Question: My 5-year-old has an eye that crosses in, and the eye doctor says he needs to wear a patch for a while. I am afraid that the other kids will make fun of him. How can I prepare him for that possibility?
Answer: The kind of eye patching you describe is pretty common. Unfortunately, so is teasing by other kids; but there are things you can do to help your son.
• Use child-friendly terms to help him understand why he needs the patch -- things as simple as "It will make your eye stronger" or "It will help you see better."
• Talk with him about the visible differences in people -- adults and children. The patch will be one of his own differences, at least for a while. Together, read some books about differences -- "Arthur's Nose" by Marc Brown, "Leo the Late Bloomer" by Robert Kraus, and "Chrysanthemum" by Kevin Henkes are all good.
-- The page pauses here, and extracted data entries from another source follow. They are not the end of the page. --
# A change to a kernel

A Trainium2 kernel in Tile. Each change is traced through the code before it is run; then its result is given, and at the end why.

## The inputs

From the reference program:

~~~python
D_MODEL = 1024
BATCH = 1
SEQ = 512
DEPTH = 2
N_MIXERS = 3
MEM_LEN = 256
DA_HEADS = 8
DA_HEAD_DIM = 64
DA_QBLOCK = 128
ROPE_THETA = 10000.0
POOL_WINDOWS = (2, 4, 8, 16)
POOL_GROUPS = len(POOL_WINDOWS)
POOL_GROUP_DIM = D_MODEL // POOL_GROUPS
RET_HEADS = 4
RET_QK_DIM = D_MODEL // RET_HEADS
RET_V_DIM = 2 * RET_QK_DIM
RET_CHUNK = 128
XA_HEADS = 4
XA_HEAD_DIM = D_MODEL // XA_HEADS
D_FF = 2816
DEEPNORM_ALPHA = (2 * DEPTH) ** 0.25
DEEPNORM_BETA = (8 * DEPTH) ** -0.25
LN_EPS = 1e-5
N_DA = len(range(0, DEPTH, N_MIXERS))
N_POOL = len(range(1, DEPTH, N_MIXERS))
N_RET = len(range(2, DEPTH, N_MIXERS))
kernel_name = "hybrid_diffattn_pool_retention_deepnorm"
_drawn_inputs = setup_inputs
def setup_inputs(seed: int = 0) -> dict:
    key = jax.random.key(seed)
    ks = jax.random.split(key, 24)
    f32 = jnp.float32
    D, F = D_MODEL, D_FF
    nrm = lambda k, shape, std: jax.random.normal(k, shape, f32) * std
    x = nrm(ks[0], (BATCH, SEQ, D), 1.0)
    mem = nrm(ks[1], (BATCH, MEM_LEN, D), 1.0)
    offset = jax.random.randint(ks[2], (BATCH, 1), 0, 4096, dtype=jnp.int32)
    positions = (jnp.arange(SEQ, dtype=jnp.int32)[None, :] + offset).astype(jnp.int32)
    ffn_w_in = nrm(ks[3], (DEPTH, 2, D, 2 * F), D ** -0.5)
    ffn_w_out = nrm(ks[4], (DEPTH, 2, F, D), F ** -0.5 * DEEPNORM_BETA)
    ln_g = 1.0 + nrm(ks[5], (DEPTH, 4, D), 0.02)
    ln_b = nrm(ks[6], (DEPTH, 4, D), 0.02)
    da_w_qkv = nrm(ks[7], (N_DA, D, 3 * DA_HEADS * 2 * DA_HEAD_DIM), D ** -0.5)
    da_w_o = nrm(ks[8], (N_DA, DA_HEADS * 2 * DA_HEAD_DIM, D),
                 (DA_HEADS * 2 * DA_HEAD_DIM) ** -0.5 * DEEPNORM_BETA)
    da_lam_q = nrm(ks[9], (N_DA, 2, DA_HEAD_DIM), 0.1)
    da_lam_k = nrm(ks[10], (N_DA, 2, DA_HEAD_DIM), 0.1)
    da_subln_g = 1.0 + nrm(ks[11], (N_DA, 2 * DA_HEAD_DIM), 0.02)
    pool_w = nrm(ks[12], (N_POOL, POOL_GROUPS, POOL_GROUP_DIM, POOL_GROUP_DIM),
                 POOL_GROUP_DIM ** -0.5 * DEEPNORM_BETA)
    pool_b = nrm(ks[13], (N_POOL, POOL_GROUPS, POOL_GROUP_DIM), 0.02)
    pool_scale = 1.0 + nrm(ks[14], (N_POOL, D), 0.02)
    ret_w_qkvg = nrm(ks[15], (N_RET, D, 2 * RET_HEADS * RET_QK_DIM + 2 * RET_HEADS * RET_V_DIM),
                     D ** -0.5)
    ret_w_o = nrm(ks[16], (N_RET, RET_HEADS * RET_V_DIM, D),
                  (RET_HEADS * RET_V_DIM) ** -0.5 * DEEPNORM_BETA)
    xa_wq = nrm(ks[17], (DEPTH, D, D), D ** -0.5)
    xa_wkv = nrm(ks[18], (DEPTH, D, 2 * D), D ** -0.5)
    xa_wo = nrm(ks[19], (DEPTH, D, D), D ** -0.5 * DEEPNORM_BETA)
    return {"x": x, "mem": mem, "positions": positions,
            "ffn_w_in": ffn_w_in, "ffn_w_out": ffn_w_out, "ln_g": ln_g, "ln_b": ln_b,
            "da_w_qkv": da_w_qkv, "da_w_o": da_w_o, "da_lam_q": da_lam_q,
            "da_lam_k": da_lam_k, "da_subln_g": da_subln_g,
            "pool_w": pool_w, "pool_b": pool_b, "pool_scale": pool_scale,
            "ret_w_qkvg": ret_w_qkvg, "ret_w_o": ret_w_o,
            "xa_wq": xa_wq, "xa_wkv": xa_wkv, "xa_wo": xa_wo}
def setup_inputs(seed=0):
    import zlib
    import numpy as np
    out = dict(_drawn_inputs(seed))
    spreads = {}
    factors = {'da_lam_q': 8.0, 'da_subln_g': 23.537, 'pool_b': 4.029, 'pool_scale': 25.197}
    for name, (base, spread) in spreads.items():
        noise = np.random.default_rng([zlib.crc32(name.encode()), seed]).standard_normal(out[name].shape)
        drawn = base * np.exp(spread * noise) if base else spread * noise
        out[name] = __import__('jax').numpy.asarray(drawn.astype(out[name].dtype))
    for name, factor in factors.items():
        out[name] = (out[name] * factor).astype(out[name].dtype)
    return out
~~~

• Do some gentle role-playing with him to help him know what to say if he's teased. At that age, a calm, straightforward response such as, "It's making my eye stronger every day" can be effective. If teasing doesn't bring a big response, kids will often stop.
• You might consider buying him a Pittsburgh Pirates shirt with the eye-patched Pirate logo. He could wear the shirt proudly and not feel like the only one with a patch.
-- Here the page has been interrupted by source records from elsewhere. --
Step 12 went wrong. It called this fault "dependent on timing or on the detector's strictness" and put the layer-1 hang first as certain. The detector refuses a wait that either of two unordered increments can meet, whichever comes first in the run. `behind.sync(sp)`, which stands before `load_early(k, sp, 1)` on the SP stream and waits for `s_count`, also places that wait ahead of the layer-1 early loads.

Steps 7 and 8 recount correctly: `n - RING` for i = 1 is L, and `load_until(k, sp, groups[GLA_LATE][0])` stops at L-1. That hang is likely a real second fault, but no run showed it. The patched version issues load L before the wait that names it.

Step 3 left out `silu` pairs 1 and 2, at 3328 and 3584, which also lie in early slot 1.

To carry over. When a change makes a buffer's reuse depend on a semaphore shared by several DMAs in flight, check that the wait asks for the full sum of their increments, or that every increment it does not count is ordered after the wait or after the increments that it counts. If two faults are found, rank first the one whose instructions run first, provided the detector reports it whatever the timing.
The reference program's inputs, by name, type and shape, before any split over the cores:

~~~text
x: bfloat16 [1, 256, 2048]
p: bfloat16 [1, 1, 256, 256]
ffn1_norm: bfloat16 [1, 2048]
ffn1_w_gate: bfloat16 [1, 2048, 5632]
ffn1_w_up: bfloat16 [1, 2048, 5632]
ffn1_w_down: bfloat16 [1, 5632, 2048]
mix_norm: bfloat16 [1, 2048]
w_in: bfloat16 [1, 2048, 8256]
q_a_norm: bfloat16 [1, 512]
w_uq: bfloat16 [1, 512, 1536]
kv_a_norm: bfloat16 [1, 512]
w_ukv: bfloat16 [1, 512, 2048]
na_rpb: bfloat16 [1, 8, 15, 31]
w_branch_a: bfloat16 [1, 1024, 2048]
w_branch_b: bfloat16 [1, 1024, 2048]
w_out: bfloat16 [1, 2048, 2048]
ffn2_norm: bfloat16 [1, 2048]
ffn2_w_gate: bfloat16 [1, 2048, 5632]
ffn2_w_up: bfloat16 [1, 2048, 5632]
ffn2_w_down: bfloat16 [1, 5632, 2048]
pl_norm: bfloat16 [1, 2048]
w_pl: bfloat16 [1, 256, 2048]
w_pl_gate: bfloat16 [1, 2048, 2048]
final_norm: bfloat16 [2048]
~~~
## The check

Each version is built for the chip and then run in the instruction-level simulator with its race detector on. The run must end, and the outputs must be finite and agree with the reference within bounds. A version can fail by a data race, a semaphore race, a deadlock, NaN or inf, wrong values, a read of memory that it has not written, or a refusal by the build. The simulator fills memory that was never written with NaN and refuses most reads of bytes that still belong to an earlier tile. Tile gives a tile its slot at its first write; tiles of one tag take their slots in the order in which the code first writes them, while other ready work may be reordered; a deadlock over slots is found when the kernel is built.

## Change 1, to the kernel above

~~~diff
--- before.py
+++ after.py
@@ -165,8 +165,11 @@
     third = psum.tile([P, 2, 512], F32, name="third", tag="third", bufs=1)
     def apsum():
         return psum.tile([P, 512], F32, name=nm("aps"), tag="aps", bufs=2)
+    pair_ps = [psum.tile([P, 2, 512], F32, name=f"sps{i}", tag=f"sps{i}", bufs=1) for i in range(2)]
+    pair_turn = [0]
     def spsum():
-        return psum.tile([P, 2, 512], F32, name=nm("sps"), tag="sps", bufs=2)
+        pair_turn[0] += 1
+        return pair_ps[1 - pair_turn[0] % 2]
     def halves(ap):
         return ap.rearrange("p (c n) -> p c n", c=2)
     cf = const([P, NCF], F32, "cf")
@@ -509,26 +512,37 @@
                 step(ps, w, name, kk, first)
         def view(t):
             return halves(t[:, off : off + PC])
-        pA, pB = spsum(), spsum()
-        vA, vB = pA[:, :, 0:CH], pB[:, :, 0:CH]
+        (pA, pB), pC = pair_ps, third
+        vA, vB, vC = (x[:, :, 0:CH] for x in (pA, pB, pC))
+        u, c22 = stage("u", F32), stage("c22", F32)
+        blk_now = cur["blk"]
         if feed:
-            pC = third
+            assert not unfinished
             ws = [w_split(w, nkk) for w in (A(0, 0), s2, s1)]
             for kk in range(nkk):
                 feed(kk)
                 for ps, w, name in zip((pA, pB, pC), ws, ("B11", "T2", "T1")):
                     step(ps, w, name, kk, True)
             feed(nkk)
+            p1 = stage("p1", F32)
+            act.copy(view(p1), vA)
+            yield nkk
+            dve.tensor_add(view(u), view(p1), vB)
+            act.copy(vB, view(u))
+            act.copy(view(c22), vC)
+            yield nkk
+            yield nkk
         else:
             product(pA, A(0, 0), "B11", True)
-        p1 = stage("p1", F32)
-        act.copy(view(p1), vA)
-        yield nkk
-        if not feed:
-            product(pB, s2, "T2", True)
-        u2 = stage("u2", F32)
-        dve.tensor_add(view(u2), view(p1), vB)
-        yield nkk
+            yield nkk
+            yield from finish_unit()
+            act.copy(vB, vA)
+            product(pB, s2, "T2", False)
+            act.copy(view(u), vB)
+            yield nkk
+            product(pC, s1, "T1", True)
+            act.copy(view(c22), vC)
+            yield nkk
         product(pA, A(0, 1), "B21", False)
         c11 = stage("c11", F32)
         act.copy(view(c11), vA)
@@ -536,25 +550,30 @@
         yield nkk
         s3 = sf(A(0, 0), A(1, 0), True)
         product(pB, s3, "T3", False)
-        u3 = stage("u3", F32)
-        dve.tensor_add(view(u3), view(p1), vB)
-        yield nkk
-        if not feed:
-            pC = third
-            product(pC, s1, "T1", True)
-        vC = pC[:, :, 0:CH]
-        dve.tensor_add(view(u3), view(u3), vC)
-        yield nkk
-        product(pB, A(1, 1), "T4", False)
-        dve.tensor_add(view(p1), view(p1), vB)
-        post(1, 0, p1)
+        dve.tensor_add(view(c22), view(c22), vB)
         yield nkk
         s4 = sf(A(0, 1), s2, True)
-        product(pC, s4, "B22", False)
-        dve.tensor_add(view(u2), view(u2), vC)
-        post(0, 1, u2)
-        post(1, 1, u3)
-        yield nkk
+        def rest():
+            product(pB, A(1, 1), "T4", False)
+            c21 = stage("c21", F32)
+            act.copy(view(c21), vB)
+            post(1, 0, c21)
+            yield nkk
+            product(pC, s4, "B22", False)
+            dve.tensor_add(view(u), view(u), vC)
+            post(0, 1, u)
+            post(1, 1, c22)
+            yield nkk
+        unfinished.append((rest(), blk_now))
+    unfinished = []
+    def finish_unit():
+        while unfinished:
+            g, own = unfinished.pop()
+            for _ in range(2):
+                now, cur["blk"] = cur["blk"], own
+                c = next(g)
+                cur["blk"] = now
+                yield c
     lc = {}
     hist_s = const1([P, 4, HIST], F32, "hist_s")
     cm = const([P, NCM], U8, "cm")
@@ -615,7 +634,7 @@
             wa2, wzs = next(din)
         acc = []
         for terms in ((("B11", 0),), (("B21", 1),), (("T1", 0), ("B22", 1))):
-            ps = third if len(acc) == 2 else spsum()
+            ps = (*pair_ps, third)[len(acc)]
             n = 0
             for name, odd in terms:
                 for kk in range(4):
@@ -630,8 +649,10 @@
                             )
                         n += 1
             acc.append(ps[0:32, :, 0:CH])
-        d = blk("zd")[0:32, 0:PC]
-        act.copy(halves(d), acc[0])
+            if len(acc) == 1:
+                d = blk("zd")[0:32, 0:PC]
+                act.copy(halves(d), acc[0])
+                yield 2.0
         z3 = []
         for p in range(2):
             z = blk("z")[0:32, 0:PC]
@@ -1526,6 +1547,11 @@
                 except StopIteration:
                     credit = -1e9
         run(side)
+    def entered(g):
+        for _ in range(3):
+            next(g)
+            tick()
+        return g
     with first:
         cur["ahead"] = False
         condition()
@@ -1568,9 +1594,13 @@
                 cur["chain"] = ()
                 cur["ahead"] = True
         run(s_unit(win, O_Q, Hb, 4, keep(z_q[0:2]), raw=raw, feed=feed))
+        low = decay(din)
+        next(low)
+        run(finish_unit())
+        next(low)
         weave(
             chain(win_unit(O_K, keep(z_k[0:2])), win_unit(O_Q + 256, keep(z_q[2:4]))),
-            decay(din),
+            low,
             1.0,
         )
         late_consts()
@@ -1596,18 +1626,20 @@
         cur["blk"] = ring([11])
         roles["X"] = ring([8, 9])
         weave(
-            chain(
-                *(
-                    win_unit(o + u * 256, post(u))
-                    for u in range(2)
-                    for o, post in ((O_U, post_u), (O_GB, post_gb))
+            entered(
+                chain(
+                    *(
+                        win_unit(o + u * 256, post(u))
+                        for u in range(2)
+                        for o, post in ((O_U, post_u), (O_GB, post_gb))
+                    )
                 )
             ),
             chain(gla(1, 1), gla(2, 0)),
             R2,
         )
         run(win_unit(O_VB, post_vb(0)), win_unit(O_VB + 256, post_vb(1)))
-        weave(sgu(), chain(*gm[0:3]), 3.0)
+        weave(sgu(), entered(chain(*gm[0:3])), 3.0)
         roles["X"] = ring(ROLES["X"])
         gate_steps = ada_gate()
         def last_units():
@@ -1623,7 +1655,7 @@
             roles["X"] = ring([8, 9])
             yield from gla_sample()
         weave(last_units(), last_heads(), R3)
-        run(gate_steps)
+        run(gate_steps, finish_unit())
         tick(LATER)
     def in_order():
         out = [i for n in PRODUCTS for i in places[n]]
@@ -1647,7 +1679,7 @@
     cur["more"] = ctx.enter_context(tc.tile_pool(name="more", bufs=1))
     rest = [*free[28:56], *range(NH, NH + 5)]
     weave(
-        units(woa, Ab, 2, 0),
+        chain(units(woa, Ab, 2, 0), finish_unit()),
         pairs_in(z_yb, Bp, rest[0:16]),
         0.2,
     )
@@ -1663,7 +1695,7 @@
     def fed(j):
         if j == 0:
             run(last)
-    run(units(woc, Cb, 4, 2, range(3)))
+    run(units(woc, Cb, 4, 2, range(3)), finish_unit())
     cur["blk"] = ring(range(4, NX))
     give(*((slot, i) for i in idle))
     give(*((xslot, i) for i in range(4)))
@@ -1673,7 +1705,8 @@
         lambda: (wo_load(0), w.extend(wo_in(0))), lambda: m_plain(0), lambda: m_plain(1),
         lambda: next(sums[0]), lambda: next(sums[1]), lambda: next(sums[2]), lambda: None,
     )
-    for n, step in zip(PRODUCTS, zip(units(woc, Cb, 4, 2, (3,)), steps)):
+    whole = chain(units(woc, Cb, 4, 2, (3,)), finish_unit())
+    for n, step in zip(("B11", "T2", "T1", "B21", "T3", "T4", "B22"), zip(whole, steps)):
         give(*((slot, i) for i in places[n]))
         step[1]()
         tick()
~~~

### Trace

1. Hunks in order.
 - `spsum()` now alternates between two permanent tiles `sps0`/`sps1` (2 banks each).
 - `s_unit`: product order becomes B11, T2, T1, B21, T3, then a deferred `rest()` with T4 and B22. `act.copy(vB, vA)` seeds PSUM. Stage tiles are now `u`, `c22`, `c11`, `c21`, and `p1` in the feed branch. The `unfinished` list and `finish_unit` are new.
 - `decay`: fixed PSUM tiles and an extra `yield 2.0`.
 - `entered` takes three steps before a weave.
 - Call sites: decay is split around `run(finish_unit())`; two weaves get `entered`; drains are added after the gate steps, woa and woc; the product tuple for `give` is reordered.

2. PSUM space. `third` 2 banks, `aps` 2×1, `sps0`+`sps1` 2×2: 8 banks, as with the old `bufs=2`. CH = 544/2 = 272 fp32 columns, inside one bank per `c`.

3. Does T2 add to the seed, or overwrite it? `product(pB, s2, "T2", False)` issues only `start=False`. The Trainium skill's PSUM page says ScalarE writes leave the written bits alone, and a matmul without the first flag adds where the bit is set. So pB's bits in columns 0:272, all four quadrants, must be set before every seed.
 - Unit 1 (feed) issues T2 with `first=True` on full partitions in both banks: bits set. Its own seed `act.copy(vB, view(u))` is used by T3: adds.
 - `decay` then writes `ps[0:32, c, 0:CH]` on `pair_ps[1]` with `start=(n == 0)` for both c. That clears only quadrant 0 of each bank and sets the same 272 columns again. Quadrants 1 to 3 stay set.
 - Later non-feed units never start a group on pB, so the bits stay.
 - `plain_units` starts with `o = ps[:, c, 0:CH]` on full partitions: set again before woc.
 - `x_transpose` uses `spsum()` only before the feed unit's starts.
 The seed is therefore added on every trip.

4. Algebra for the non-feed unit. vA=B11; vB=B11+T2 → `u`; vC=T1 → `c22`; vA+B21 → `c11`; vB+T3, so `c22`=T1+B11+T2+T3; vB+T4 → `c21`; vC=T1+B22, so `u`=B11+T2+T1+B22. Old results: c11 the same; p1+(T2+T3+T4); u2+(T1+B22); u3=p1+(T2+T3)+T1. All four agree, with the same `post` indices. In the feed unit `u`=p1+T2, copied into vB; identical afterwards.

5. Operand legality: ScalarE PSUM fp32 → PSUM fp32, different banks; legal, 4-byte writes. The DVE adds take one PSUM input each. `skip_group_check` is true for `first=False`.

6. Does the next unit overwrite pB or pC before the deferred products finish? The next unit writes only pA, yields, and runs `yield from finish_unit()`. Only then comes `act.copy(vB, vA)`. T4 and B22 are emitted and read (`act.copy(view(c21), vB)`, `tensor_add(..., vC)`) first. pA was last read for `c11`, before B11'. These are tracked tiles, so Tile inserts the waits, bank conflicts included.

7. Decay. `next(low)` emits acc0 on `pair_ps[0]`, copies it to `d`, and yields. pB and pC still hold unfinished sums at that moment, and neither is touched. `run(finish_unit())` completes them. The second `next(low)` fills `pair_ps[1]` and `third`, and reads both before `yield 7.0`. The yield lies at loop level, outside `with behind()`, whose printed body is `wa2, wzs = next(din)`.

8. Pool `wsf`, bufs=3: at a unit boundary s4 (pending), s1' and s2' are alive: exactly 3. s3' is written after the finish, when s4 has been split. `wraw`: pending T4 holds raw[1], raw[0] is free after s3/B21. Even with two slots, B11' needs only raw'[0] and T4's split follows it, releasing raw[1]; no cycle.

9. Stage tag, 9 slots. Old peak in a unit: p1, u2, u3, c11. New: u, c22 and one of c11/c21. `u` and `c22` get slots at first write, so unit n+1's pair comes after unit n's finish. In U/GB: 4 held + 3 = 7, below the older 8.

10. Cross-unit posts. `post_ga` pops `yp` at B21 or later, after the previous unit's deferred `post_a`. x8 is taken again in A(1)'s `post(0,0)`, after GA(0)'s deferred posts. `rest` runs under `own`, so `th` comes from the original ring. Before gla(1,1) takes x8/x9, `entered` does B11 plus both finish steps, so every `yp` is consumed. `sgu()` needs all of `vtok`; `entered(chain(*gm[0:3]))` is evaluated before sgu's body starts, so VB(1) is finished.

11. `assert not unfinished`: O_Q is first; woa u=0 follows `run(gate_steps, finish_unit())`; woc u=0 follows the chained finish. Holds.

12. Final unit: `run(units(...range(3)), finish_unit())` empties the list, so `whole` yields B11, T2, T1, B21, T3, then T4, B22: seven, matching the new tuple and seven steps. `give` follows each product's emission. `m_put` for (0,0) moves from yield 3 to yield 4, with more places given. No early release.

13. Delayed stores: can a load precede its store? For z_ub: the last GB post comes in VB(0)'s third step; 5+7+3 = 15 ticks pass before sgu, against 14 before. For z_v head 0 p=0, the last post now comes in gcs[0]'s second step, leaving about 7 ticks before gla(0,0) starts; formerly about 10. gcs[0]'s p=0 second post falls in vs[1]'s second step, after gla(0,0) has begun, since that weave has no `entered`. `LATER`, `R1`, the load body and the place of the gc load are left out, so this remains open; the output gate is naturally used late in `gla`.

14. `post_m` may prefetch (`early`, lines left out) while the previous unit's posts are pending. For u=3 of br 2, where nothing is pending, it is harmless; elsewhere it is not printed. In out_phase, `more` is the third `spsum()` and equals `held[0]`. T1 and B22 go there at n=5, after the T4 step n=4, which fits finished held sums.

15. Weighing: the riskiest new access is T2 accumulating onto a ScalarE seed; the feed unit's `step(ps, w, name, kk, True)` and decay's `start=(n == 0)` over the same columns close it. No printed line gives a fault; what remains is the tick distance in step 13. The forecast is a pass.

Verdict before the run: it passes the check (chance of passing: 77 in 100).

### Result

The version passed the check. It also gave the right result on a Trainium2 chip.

• If he's in day care or school, talk with his caregivers and teachers before the patching begins. Help them understand why he'll be wearing a patch (and for how long), and ask for their support in encouraging him to be consistent in wearing it -- and in helping him deal with any teasing.
• In all that you do, stay calm and try not to communicate your concerns to your son. This is simply one of childhood's rites of passage, and with your help and support, your son should do well.